[INPUT]
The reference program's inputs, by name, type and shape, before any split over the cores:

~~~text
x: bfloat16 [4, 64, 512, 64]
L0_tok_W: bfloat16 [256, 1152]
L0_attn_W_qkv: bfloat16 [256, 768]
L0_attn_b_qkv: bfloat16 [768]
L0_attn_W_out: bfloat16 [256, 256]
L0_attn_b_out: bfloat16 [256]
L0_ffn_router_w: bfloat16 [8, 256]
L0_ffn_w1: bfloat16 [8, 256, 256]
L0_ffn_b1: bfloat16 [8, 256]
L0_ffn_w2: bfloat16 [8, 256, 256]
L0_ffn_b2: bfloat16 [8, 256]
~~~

[TASK DIRECTIONS]
Copy the line containing "L0_tok_W: bfloat16 [256, 1152]" and every line after it, through the last line of the records. Include nothing else.

[OUTPUT OF THE TASK]
L0_tok_W: bfloat16 [256, 1152]
L0_attn_W_qkv: bfloat16 [256, 768]
L0_attn_b_qkv: bfloat16 [768]
L0_attn_W_out: bfloat16 [256, 256]
L0_attn_b_out: bfloat16 [256]
L0_ffn_router_w: bfloat16 [8, 256]
L0_ffn_w1: bfloat16 [8, 256, 256]
L0_ffn_b1: bfloat16 [8, 256]
L0_ffn_w2: bfloat16 [8, 256, 256]
L0_ffn_b2: bfloat16 [8, 256]
~~~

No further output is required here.